Proceedings Article | 13 March 2013
Christophe Bonneville, Fabrice Thomas, Mikhael de Mengin Poirier, Etienne Le Coarer, Pierre Benech, Thierry Gonthiez, Alain Morand, Olivier Coutant, Eric Morino, Renaud Puget, Bruno Martin
KEYWORDS: Spectroscopy, Zoom lenses, Signal to noise ratio, Waveguides, Sensors, Calibration, Signal detection, Spectral resolution, Optical coherence tomography, Data processing
SWIFTS, or Stationary-Wave Integrated Fourier Transform Spectrometer, is a new, highly integrated high-resolution spectroscopy technology that represents a major advance in the field. This is the first public presentation on the state-ofthe- art SWIFTS system.

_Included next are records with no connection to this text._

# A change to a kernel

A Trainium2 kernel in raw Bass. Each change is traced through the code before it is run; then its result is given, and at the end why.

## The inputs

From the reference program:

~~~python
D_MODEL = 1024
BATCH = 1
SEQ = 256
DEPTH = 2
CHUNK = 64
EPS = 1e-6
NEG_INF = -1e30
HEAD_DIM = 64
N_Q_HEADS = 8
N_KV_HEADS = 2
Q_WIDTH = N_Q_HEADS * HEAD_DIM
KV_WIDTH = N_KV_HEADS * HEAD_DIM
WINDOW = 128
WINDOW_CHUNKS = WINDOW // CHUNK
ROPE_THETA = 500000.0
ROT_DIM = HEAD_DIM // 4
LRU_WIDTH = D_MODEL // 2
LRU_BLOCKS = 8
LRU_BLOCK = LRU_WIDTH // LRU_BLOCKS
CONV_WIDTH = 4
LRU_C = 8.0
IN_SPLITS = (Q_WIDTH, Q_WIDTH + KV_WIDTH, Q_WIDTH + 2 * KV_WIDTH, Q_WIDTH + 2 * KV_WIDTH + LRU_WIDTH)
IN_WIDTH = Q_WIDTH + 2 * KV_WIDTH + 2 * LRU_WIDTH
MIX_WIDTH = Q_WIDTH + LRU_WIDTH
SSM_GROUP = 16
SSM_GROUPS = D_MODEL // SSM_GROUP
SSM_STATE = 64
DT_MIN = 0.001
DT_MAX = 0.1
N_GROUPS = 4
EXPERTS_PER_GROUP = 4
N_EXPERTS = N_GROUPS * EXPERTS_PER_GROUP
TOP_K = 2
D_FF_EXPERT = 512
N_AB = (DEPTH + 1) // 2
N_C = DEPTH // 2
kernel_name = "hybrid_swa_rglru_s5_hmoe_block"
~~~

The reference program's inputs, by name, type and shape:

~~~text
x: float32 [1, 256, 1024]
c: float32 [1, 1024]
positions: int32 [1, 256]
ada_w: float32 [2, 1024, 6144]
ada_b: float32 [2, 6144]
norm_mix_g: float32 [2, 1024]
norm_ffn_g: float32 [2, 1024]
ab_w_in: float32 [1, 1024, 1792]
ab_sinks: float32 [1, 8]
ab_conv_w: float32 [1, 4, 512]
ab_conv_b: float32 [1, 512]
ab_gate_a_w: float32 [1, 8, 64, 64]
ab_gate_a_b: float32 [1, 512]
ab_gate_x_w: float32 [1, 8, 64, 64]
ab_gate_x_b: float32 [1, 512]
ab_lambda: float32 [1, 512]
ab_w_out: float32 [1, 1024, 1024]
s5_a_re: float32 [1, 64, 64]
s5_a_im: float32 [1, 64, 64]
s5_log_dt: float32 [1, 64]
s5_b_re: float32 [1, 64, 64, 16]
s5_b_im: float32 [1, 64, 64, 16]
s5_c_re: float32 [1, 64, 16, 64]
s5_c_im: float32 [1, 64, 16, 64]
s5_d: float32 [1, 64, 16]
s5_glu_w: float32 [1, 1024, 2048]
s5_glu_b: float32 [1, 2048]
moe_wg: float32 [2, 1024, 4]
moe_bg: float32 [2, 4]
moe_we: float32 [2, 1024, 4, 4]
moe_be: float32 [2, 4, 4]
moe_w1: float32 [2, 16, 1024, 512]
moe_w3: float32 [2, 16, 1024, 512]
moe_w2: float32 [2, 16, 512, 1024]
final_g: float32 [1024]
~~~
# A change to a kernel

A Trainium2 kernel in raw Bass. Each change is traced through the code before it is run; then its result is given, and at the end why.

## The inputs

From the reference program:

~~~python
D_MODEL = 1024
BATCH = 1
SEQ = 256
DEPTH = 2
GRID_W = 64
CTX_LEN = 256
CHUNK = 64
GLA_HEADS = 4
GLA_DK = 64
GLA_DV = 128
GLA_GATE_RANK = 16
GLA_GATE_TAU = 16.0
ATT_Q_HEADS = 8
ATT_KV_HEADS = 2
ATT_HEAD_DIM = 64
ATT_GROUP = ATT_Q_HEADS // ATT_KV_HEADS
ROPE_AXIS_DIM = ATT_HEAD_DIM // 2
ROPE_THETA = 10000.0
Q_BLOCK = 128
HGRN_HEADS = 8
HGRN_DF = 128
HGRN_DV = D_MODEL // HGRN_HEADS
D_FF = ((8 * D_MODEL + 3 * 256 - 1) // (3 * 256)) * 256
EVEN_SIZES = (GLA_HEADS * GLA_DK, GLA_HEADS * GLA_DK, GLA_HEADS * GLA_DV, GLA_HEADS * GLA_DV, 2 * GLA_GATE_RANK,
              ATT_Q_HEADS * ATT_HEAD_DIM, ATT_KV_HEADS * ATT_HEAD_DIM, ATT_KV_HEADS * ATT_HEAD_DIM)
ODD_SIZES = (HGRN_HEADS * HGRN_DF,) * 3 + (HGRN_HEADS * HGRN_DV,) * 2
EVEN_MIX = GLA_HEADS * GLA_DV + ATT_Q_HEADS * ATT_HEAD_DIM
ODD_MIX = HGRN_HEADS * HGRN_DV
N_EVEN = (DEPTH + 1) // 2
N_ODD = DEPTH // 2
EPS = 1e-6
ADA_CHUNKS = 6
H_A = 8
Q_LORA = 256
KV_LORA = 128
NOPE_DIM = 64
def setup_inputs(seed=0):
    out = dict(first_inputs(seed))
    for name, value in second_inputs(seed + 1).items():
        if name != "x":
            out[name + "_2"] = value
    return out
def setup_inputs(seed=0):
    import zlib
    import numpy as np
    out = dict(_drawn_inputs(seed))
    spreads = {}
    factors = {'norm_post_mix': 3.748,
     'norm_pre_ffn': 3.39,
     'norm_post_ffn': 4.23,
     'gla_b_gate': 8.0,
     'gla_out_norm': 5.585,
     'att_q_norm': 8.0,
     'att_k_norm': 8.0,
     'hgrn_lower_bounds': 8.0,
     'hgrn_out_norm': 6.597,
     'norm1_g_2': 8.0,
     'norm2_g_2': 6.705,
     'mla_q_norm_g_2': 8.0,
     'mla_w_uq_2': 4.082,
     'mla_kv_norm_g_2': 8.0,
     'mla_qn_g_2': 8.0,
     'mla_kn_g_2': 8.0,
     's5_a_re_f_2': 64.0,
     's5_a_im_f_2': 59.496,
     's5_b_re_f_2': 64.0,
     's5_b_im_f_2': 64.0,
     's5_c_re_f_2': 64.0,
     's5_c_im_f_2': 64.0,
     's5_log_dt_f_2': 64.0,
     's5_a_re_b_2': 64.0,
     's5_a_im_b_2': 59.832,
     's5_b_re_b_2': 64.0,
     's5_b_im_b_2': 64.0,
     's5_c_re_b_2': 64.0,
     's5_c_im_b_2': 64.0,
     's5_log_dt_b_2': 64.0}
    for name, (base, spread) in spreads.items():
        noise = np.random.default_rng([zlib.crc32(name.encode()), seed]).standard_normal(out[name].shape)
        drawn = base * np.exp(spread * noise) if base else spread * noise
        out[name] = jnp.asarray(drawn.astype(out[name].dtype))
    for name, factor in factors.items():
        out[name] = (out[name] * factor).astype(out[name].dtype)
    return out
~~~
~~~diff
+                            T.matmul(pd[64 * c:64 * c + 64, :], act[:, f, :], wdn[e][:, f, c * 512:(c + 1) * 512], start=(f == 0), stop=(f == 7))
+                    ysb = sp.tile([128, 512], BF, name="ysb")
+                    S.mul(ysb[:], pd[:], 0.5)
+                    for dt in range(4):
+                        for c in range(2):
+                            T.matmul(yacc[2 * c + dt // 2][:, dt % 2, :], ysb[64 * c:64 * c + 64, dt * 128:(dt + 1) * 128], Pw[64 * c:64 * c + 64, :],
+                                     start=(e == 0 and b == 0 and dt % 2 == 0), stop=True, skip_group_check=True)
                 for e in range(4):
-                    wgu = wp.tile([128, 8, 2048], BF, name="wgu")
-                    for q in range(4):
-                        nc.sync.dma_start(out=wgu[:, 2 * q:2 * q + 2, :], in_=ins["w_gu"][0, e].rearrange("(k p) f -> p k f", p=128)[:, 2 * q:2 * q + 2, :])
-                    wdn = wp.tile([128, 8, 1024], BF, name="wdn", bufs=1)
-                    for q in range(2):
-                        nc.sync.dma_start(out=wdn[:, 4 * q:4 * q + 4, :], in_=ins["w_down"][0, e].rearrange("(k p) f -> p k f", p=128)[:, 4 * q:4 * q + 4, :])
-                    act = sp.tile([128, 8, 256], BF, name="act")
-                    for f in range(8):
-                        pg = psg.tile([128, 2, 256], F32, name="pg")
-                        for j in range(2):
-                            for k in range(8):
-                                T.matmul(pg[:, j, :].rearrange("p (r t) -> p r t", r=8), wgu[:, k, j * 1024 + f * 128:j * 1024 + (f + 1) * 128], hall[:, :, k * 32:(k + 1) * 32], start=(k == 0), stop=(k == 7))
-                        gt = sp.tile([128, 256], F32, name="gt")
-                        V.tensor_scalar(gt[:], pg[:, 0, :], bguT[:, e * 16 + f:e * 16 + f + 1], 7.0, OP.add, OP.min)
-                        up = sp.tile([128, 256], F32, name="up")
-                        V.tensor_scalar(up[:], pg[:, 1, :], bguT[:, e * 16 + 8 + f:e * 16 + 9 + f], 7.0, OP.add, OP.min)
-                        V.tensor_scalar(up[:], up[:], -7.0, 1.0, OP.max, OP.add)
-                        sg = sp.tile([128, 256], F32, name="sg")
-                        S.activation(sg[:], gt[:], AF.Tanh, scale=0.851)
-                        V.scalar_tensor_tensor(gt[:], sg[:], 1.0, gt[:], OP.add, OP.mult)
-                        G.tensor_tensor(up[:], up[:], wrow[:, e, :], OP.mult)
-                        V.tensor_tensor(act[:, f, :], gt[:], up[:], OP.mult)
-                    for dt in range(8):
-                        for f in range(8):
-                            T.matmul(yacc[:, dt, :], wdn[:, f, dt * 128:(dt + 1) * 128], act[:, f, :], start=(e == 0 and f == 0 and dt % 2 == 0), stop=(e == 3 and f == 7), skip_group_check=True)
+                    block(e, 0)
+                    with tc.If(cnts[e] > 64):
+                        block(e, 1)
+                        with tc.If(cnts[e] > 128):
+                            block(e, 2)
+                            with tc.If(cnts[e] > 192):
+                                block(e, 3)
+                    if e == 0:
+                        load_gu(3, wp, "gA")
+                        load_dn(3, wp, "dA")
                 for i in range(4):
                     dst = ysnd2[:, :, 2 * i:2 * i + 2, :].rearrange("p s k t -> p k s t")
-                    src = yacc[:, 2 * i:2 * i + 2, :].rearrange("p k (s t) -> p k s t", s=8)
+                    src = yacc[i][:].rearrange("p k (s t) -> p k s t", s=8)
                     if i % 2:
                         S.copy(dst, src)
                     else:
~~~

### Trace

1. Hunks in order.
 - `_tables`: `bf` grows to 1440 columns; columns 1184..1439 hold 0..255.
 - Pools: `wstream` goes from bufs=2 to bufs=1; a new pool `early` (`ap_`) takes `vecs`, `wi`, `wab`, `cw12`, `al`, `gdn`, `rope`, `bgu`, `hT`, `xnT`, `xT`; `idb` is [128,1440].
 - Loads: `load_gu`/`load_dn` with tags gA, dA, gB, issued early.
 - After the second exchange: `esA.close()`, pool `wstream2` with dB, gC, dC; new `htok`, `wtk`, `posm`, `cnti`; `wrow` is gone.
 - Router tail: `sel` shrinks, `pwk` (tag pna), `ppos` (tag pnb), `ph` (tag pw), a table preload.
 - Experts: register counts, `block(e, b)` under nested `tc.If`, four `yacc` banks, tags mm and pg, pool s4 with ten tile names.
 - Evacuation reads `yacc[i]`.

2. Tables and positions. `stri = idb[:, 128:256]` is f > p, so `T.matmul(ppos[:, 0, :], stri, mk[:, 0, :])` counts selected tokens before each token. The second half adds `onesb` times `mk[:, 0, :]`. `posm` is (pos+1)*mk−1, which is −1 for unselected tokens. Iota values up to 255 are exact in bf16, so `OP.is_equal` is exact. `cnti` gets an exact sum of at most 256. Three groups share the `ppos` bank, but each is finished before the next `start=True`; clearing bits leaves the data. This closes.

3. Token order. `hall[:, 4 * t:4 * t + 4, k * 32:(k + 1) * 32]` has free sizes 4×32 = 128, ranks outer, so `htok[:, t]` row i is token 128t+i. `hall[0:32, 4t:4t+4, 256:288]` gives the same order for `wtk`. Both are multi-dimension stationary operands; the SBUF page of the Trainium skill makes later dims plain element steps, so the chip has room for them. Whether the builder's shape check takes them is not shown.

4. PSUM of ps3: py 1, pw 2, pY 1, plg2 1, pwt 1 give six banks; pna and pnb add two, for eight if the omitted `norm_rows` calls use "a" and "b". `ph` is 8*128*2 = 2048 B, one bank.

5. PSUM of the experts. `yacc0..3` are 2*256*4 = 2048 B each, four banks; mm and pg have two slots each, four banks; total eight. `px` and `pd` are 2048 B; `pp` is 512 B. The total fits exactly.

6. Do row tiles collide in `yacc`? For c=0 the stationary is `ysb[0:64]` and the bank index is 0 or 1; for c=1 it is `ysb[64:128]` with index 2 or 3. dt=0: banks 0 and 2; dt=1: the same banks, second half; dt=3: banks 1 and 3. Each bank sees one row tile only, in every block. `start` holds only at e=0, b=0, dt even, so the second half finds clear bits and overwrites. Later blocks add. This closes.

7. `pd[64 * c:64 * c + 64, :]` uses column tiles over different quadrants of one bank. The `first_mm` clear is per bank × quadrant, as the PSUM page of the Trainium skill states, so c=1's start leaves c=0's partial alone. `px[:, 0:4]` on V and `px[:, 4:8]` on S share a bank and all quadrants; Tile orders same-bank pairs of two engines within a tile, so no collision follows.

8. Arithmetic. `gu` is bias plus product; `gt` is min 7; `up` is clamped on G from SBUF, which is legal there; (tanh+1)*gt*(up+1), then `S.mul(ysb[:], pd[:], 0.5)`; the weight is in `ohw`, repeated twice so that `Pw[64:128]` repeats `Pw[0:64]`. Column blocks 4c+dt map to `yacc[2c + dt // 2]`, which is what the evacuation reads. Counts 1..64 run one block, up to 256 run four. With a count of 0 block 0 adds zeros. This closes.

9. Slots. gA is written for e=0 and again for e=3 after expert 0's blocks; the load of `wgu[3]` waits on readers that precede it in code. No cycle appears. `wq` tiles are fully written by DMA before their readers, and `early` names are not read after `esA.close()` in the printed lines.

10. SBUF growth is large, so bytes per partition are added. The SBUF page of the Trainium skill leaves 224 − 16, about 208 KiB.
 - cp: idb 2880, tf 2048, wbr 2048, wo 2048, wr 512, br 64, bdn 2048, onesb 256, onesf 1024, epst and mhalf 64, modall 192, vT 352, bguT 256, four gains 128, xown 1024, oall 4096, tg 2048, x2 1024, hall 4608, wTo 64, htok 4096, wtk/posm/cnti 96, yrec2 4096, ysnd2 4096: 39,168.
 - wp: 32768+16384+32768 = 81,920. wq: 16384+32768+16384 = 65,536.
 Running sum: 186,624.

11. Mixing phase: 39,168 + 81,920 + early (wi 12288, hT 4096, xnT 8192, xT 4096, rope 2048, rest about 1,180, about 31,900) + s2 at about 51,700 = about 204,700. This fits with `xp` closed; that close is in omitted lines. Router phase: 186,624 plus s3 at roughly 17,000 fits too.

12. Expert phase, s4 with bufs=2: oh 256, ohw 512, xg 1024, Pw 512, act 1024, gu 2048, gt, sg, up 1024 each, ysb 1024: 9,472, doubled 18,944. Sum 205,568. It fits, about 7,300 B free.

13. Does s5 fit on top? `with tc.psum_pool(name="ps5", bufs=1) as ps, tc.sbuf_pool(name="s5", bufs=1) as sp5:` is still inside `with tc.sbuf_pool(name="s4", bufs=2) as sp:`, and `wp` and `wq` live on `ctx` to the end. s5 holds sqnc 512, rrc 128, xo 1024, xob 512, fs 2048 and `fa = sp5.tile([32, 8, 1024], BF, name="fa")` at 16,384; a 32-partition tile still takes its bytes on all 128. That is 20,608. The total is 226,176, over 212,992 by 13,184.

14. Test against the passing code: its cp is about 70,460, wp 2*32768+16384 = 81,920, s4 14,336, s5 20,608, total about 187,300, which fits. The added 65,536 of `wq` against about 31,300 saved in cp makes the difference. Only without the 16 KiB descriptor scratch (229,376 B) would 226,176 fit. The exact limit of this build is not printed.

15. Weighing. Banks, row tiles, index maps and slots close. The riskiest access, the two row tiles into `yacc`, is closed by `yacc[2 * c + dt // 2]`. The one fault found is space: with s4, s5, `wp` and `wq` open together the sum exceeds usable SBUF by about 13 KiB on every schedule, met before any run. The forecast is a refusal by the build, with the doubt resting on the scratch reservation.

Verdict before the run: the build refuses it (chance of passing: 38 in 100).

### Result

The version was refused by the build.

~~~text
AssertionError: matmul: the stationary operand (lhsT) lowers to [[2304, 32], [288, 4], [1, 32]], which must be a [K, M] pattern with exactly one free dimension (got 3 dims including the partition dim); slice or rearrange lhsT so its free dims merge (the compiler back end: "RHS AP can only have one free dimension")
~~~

SWIFTS combines groundbreaking nanotechnology research, integrated optics, microelectronics and embedded software, resulting in high-resolution spectrometer technology bundled into a single device that is over 100 times more powerful in terms of spectral resolution than existing mini-spectrometers and more than 2,000 times smaller than highend spectrometers offering a similar level of performance. Systems based on this technology can typically achieve a spectral resolution of a few pm / 0.2 cm-1 / 6 GHz, with a good SNR over a bandwidth ranging from several nm to a few hundred nm on a chip measuring a few mm2, opening the way for product development based on the most demanding applications currently performed in research laboratories. The principle behind this patented technology will be explained, as will the technological choices made by Resolution Spectra Systems. We will present the most challenging building blocks of the technology: nano-pattern deposition, hybrid-chip assembly, light collection, calibration and data processing. In order to cater for different applications, the SWIFTS principle can be implemented in numerous configurations: multiple bands, multiplexing, spectro-imaging, integrated bio-sensors, etc. Various results have been obtained with either research setups or new products in the Visible and Near-Infrared, including analysis of tunable, multi-mode and high-stability lasers, Bragg sensor interrogator and high-depth Optical Coherent Tomography.